GIVEN ENTRIES —
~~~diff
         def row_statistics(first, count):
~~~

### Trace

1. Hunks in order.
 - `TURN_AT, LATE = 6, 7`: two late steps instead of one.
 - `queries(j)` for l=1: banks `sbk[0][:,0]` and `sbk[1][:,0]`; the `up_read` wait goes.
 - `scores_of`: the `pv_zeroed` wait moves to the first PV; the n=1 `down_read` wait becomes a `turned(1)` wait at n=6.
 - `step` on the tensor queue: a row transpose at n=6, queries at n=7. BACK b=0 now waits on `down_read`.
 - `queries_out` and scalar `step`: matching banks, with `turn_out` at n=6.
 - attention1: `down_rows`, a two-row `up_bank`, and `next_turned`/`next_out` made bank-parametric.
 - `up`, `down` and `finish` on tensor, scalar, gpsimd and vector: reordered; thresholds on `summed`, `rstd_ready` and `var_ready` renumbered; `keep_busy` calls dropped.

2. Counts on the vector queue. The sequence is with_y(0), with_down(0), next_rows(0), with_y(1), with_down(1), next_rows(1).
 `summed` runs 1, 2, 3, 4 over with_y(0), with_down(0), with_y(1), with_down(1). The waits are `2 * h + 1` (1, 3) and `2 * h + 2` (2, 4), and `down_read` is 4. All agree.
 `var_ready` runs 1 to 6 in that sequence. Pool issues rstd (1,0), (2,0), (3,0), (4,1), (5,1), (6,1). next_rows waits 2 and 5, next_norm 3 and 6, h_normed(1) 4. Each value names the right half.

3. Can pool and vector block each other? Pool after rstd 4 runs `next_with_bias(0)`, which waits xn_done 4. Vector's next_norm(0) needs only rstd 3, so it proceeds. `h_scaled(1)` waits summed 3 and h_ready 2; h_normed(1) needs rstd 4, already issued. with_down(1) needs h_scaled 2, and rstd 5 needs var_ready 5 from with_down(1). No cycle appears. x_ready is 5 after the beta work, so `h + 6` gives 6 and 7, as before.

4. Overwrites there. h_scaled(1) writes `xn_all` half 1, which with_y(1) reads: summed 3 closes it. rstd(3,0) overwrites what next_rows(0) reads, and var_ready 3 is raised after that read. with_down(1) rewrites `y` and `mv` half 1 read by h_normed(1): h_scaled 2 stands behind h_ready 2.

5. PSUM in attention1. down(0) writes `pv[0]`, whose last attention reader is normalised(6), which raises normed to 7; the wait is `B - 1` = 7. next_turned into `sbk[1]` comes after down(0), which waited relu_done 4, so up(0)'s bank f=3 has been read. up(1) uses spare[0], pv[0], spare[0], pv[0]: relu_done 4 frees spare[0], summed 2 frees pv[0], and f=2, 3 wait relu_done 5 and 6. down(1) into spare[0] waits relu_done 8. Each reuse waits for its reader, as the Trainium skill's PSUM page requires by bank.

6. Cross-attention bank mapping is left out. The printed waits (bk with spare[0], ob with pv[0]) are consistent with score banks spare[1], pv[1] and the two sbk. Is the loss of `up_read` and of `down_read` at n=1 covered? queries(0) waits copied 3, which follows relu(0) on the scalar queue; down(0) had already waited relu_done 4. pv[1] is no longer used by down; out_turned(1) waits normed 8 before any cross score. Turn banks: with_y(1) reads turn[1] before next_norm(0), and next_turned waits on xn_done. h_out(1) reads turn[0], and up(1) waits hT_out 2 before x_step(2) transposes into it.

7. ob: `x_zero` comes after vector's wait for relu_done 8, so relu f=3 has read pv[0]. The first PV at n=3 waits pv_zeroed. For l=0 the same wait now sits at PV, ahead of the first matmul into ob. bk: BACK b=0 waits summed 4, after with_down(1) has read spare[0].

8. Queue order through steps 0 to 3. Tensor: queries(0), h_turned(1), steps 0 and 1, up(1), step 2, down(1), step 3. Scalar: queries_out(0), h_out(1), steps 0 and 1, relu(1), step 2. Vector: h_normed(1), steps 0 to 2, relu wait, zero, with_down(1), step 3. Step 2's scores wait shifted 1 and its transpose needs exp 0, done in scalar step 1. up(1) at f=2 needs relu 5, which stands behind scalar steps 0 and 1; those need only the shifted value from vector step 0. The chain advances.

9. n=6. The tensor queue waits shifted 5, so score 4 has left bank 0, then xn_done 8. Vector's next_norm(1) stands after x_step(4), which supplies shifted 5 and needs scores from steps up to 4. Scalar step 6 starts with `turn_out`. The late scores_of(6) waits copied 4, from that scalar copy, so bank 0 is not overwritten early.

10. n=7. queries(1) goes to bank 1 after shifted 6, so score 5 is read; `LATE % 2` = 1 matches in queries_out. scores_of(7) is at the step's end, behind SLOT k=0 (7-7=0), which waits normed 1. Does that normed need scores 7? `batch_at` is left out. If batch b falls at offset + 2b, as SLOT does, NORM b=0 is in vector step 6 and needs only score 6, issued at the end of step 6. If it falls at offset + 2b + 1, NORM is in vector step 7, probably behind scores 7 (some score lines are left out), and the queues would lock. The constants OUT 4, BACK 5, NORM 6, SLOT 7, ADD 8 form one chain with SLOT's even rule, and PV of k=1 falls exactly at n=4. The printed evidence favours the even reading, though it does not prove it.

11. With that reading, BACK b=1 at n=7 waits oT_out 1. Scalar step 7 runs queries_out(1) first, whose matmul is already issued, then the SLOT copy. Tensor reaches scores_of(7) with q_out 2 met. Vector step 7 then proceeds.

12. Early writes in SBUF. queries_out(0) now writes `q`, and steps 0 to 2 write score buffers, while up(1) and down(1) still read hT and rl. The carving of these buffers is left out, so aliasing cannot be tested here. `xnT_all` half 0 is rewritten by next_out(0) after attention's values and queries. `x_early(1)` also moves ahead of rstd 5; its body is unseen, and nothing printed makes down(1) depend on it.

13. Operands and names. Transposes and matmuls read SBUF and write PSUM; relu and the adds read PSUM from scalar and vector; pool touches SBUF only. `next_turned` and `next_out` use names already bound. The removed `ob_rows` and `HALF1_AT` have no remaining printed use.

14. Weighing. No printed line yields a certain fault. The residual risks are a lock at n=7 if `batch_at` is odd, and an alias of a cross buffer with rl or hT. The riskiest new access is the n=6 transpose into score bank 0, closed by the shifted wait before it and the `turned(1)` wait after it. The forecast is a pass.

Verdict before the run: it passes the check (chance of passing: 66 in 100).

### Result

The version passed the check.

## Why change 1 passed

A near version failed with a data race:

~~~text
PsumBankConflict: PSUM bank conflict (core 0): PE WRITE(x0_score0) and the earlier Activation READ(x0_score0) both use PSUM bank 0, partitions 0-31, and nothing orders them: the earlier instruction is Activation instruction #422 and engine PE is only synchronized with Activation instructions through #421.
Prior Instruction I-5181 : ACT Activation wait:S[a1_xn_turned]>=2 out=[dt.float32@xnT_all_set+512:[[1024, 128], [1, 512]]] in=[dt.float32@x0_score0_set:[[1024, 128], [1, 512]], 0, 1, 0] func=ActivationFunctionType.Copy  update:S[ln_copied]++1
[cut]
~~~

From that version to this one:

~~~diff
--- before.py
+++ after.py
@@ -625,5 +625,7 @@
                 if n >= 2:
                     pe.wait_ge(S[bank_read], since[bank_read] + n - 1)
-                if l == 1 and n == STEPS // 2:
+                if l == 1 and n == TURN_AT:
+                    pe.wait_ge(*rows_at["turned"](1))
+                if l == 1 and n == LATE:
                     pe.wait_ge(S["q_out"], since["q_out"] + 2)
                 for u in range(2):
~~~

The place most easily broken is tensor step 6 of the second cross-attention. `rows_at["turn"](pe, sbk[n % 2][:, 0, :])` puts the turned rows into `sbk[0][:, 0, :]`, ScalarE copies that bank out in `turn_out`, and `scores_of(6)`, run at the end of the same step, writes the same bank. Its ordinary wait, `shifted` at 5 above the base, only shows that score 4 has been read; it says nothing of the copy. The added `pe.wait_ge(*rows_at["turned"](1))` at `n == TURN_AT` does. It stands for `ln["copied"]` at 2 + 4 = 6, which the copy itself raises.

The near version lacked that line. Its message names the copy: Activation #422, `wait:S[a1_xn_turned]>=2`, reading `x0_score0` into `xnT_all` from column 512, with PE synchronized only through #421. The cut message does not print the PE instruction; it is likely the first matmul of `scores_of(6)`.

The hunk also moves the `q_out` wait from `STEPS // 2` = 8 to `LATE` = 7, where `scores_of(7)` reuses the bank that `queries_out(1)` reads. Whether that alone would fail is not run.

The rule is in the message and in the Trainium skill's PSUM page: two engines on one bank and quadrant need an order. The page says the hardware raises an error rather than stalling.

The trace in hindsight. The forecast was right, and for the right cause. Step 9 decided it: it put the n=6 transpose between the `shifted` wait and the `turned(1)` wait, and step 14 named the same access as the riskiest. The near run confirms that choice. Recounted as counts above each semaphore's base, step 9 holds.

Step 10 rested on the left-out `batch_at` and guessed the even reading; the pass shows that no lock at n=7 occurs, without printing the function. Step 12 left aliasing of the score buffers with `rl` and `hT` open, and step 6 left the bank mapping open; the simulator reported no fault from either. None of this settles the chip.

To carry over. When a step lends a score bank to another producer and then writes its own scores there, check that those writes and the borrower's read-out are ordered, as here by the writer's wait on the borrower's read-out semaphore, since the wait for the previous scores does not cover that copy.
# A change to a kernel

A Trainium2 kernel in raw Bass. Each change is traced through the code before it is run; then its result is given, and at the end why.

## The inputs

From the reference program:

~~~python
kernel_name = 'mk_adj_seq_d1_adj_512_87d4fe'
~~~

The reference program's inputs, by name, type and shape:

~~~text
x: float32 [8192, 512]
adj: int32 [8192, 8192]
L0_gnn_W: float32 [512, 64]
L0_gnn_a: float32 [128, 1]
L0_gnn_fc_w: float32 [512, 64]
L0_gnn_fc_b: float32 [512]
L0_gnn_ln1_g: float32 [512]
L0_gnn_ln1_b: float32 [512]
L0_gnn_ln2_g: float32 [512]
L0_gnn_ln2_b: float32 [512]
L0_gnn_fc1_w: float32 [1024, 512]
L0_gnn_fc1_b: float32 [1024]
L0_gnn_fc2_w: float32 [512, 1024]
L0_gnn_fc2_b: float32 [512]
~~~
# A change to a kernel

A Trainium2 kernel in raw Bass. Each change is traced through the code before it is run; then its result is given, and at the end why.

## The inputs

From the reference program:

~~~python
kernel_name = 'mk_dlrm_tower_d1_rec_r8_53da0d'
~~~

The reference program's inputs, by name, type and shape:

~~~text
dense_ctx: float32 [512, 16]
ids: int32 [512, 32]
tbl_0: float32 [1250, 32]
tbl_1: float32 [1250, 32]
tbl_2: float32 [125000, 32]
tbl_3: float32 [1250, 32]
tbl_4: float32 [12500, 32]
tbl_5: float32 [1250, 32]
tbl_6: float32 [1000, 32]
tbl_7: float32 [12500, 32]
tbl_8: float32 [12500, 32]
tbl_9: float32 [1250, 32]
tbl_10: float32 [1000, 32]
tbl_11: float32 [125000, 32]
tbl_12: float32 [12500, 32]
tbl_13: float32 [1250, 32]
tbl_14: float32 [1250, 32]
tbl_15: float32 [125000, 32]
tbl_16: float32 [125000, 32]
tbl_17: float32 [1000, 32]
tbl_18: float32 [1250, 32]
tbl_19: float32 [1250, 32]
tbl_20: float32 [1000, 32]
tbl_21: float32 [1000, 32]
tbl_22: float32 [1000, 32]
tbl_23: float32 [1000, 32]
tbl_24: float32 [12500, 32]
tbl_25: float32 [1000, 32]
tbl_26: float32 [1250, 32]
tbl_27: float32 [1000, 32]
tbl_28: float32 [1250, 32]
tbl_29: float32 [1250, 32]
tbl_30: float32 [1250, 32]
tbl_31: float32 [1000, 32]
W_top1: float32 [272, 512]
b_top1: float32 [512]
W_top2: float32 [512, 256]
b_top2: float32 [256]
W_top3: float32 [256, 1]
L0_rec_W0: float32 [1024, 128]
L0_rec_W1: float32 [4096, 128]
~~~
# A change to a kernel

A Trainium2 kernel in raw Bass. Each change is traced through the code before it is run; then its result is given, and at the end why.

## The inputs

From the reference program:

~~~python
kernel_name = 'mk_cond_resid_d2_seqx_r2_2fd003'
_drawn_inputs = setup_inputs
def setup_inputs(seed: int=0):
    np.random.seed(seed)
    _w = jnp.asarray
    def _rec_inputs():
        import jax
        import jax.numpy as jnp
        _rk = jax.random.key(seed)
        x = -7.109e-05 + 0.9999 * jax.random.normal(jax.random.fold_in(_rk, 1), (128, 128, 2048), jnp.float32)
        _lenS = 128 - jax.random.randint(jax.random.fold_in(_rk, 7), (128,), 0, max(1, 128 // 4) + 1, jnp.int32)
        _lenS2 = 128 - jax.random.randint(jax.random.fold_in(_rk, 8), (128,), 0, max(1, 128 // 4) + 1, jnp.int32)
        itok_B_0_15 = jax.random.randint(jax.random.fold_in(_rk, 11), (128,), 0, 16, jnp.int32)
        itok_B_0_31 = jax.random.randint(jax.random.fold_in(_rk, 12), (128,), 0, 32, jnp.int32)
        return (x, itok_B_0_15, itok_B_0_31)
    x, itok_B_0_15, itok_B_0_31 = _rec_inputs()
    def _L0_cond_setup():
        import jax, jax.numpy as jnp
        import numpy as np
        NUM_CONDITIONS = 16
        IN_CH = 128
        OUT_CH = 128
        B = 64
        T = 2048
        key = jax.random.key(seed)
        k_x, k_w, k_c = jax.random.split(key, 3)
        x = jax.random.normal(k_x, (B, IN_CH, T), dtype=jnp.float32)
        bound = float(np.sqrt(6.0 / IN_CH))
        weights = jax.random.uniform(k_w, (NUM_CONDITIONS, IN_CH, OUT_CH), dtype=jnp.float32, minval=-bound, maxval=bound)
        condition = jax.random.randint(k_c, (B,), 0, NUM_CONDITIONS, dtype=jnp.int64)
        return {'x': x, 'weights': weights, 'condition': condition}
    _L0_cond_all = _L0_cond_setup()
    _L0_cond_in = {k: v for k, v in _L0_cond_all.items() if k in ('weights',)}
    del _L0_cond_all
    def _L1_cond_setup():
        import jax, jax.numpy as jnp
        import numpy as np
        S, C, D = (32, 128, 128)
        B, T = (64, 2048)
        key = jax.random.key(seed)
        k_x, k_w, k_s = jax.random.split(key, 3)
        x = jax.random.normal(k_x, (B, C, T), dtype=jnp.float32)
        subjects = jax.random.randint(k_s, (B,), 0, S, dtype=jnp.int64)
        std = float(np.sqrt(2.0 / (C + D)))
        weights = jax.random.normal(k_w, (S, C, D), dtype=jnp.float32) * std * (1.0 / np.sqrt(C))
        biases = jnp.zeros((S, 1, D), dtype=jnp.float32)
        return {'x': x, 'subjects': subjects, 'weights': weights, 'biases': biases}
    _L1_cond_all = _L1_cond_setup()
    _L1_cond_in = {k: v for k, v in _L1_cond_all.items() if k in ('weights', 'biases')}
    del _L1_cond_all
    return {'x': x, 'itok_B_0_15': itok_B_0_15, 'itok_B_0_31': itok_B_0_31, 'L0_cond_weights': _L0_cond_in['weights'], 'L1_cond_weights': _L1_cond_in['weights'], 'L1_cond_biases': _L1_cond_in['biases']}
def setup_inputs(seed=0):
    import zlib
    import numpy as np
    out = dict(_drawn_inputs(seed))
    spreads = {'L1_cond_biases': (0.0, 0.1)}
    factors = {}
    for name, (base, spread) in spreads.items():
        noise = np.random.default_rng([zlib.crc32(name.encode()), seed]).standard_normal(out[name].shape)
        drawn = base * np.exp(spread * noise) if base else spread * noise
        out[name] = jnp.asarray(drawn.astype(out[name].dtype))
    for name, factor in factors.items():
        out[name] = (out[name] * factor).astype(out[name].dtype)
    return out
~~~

GOAL OF THE EXERCISE — Take the entries above and return only the lines from the one with "instead of one." to the one with "the right half.", both included, unchanged.

EXERCISE ANSWER —
 - `TURN_AT, LATE = 6, 7`: two late steps instead of one.
 - `queries(j)` for l=1: banks `sbk[0][:,0]` and `sbk[1][:,0]`; the `up_read` wait goes.
 - `scores_of`: the `pv_zeroed` wait moves to the first PV; the n=1 `down_read` wait becomes a `turned(1)` wait at n=6.
 - `step` on the tensor queue: a row transpose at n=6, queries at n=7. BACK b=0 now waits on `down_read`.
 - `queries_out` and scalar `step`: matching banks, with `turn_out` at n=6.
 - attention1: `down_rows`, a two-row `up_bank`, and `next_turned`/`next_out` made bank-parametric.
 - `up`, `down` and `finish` on tensor, scalar, gpsimd and vector: reordered; thresholds on `summed`, `rstd_ready` and `var_ready` renumbered; `keep_busy` calls dropped.

2. Counts on the vector queue. The sequence is with_y(0), with_down(0), next_rows(0), with_y(1), with_down(1), next_rows(1).
 `summed` runs 1, 2, 3, 4 over with_y(0), with_down(0), with_y(1), with_down(1). The waits are `2 * h + 1` (1, 3) and `2 * h + 2` (2, 4), and `down_read` is 4. All agree.
 `var_ready` runs 1 to 6 in that sequence. Pool issues rstd (1,0), (2,0), (3,0), (4,1), (5,1), (6,1). next_rows waits 2 and 5, next_norm 3 and 6, h_normed(1) 4. Each value names the right half.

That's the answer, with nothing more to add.